Additionally, Ag technology solutions are simply too “hard” to gain adoption. Unless we can make it really easy, digital ag will remain a nice idea but with limited adoption.
The farmer does not need a big easy button. The farmer needs NO BUTTON. Technology needs to be unseen and seamless.
Technologies that can help achieve this are:
1. AI and machine learning
A perfect application for these technologies that are now trending in this space. Like the healthcare business, AI is admirably suited to take vast datasets and extract focused decision ready outcomes that are based on solid science. We see AI as the key differentiator going forward for agricultural analytics
2. Machine translation
Like the tower of Babel, agriculture is full of machines speaking foreign tongues. Each manufacturer has felt the need to make their equipment “proprietary”. The emergence of translation software is a much-needed trend that will reap benefits going forward.
3. Geospatial analytics
Agri-centric satellite clusters will significantly change how field level data is accessed, assessed, analysed and consumed. This we see also as a key differentiator for agricultural analytics.

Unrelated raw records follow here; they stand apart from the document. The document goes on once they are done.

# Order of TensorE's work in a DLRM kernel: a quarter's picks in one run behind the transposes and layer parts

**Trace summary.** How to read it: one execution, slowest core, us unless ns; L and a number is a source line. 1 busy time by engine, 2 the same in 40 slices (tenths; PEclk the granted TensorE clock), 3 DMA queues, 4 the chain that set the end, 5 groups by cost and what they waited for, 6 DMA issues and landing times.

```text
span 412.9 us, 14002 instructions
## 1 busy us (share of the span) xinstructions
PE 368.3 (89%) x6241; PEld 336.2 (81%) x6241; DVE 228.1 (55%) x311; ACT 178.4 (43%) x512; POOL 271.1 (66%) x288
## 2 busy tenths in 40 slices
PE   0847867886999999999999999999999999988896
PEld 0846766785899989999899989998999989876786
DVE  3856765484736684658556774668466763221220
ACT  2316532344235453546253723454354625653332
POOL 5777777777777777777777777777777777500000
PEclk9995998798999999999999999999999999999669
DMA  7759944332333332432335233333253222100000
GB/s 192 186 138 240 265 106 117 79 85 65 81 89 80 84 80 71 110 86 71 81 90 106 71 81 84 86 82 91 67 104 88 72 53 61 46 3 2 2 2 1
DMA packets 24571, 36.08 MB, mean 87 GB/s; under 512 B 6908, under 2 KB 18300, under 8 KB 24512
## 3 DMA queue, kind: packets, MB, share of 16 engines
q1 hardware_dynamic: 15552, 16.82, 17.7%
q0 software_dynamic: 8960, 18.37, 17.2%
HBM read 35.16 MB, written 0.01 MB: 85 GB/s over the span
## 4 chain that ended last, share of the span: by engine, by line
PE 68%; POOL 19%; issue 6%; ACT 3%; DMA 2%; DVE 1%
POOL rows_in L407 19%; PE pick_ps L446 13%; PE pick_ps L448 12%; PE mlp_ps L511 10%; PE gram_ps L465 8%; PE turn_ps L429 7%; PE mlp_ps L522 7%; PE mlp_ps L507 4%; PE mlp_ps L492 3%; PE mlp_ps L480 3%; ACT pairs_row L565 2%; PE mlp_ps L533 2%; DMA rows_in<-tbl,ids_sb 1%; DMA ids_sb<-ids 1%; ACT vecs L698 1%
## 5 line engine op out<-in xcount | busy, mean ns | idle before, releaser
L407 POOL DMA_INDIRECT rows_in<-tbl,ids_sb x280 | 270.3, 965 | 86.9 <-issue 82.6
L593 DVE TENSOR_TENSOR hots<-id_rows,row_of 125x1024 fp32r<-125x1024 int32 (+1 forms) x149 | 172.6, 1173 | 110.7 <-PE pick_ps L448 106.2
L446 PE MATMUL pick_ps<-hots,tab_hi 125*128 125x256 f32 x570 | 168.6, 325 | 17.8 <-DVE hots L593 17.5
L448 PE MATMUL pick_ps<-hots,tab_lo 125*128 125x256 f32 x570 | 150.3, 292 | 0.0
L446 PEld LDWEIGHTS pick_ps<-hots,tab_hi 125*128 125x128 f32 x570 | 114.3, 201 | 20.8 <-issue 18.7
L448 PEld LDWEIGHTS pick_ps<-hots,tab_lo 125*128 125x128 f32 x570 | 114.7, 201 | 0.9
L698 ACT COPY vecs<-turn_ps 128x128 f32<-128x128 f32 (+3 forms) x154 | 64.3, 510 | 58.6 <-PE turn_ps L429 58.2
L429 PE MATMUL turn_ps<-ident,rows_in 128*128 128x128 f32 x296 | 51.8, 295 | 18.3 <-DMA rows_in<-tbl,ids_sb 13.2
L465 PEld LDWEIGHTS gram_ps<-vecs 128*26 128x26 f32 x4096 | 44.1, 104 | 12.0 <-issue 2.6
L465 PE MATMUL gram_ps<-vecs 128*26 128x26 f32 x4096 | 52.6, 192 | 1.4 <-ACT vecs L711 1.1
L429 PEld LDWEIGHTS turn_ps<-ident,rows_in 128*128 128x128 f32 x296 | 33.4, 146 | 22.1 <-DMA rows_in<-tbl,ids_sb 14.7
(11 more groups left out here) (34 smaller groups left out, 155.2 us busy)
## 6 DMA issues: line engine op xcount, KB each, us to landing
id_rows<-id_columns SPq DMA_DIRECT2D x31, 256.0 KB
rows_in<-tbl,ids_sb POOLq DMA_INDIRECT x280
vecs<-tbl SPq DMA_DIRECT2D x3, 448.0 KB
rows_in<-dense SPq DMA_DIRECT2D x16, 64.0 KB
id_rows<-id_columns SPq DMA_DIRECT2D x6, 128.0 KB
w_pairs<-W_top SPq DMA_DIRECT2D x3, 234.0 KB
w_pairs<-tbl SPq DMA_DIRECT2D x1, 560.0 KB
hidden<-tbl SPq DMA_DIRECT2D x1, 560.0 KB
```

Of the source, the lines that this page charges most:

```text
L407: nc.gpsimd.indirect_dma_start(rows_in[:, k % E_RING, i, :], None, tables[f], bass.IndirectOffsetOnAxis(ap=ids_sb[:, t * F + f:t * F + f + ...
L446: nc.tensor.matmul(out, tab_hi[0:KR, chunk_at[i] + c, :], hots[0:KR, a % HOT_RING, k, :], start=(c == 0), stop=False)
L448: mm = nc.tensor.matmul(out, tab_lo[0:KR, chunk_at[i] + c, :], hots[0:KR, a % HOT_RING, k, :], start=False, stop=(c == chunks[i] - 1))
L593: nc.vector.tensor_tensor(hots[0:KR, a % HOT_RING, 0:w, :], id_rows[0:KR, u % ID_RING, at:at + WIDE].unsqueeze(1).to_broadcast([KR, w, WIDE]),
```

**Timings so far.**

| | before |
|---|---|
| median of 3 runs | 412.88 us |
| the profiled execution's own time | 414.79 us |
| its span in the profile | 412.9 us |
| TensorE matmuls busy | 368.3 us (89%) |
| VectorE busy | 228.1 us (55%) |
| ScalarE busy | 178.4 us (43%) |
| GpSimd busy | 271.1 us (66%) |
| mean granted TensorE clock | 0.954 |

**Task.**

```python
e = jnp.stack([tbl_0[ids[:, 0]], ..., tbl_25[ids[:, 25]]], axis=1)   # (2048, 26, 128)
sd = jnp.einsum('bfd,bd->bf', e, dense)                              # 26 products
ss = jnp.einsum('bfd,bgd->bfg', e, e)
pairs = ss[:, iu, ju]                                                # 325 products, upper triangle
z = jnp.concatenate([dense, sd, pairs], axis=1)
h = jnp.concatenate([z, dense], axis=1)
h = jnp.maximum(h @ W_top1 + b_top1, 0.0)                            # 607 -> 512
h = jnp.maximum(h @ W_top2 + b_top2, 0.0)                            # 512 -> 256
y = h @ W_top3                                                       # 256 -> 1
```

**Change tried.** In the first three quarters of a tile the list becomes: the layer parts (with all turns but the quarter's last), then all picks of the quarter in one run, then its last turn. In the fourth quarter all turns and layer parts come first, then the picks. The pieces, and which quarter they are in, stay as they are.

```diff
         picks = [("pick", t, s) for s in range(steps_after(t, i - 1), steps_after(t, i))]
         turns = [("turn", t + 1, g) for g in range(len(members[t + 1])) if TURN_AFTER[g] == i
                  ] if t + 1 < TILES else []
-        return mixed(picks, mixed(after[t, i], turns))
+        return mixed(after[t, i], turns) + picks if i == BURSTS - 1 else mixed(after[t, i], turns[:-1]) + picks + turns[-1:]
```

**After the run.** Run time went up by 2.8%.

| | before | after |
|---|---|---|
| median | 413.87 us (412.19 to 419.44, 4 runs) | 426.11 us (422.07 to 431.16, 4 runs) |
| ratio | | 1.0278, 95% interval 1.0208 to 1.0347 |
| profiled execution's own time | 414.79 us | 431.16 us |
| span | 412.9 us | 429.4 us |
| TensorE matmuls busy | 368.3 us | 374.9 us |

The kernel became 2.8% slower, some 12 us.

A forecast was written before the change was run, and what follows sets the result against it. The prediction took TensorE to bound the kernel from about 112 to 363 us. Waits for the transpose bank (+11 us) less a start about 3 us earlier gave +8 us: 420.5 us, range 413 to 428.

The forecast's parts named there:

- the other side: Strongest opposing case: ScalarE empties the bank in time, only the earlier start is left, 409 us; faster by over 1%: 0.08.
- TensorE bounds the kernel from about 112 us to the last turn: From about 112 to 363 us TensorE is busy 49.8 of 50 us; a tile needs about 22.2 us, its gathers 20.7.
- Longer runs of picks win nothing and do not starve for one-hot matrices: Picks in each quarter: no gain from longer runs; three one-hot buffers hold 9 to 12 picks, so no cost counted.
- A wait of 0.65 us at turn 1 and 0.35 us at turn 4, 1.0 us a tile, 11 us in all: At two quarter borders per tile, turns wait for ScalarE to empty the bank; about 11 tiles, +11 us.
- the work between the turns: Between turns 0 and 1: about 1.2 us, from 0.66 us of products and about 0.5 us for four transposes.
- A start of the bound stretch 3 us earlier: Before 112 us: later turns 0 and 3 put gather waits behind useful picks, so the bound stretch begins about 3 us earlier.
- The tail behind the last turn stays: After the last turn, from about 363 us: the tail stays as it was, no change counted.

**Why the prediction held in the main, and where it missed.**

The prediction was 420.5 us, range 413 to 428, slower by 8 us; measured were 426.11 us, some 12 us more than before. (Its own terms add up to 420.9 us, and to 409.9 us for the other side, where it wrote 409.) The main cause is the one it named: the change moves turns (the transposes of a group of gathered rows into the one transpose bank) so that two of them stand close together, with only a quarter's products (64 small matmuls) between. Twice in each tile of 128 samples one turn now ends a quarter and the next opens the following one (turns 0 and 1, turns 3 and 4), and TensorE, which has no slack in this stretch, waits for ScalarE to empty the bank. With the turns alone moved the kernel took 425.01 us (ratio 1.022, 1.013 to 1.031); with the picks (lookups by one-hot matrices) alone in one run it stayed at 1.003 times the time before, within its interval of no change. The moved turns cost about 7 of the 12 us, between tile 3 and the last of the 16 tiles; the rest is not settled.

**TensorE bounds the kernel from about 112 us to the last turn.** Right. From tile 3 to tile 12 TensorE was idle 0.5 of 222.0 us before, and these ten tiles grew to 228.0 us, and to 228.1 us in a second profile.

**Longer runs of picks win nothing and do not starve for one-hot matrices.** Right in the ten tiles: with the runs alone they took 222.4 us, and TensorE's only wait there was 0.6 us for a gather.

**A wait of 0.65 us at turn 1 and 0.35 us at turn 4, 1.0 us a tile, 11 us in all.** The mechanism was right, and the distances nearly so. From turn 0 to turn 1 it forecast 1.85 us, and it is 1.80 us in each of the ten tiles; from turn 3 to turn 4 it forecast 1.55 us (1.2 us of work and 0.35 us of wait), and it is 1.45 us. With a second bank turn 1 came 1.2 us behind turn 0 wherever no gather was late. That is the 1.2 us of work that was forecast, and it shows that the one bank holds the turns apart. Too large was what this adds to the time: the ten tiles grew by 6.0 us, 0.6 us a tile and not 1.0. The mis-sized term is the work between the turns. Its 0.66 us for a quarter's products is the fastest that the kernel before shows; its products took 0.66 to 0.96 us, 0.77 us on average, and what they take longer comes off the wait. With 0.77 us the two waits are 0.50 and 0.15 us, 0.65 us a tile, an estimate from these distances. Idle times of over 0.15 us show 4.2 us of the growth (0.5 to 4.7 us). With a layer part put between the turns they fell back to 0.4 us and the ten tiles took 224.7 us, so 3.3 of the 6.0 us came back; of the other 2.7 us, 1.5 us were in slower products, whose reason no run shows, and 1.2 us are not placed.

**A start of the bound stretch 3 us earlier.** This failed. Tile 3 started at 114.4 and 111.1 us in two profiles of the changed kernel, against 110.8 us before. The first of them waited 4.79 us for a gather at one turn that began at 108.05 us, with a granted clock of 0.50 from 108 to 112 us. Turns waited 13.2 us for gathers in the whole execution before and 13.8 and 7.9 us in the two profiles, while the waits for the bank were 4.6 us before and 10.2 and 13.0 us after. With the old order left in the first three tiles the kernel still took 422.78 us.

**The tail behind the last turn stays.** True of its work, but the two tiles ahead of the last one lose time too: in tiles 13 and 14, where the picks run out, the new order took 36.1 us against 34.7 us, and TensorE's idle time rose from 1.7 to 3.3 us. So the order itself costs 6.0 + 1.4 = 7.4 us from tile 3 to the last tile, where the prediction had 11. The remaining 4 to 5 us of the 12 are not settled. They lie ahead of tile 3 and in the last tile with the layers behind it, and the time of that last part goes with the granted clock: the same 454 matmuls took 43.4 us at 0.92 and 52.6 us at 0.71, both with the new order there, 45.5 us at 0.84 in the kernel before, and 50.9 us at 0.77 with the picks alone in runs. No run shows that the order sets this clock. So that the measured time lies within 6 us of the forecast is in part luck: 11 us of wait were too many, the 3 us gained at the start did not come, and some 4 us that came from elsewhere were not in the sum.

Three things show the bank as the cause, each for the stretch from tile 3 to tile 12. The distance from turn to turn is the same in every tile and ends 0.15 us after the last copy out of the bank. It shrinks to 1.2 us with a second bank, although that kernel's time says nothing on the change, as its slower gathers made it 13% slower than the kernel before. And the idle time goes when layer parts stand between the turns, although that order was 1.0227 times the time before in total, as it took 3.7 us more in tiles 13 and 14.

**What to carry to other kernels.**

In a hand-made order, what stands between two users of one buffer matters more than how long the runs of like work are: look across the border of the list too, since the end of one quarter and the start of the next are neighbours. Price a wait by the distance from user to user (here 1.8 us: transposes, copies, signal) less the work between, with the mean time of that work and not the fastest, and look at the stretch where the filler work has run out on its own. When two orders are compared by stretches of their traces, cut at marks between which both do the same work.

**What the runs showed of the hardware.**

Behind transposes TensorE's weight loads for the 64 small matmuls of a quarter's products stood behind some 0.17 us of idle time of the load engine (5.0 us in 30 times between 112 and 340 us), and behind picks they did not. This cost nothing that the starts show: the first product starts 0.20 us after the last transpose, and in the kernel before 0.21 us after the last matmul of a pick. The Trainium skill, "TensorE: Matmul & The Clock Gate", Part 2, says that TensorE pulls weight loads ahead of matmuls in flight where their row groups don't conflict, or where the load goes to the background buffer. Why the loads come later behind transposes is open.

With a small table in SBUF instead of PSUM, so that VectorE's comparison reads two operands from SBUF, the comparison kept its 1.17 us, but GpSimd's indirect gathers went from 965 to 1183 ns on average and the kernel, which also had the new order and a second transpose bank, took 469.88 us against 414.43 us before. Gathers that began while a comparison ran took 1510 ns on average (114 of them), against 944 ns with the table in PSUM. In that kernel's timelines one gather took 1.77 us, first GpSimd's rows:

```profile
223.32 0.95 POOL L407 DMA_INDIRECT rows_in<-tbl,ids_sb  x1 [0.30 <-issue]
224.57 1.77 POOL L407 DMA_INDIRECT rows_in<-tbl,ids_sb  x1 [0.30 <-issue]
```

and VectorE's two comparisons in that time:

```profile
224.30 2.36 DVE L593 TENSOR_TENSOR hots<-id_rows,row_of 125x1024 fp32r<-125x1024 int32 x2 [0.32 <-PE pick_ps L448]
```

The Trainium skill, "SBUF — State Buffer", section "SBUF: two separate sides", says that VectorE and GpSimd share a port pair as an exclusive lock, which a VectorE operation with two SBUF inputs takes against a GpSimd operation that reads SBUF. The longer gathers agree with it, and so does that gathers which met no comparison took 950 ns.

5. Why is the agriculture industry ripe for disruption?
GL: 30% of the world’s landmass is agricultural land and about 60% of people in poorer countries depend on the agricultural sector for their livelihood. Technology can be a positive disruptive factor in improving the lives of millions of people globally while increasing access to safe and quality food to a planet whose population continues to expand. We are convinced that the benign use of technology will contribute to the betterment of the planet in the years to come.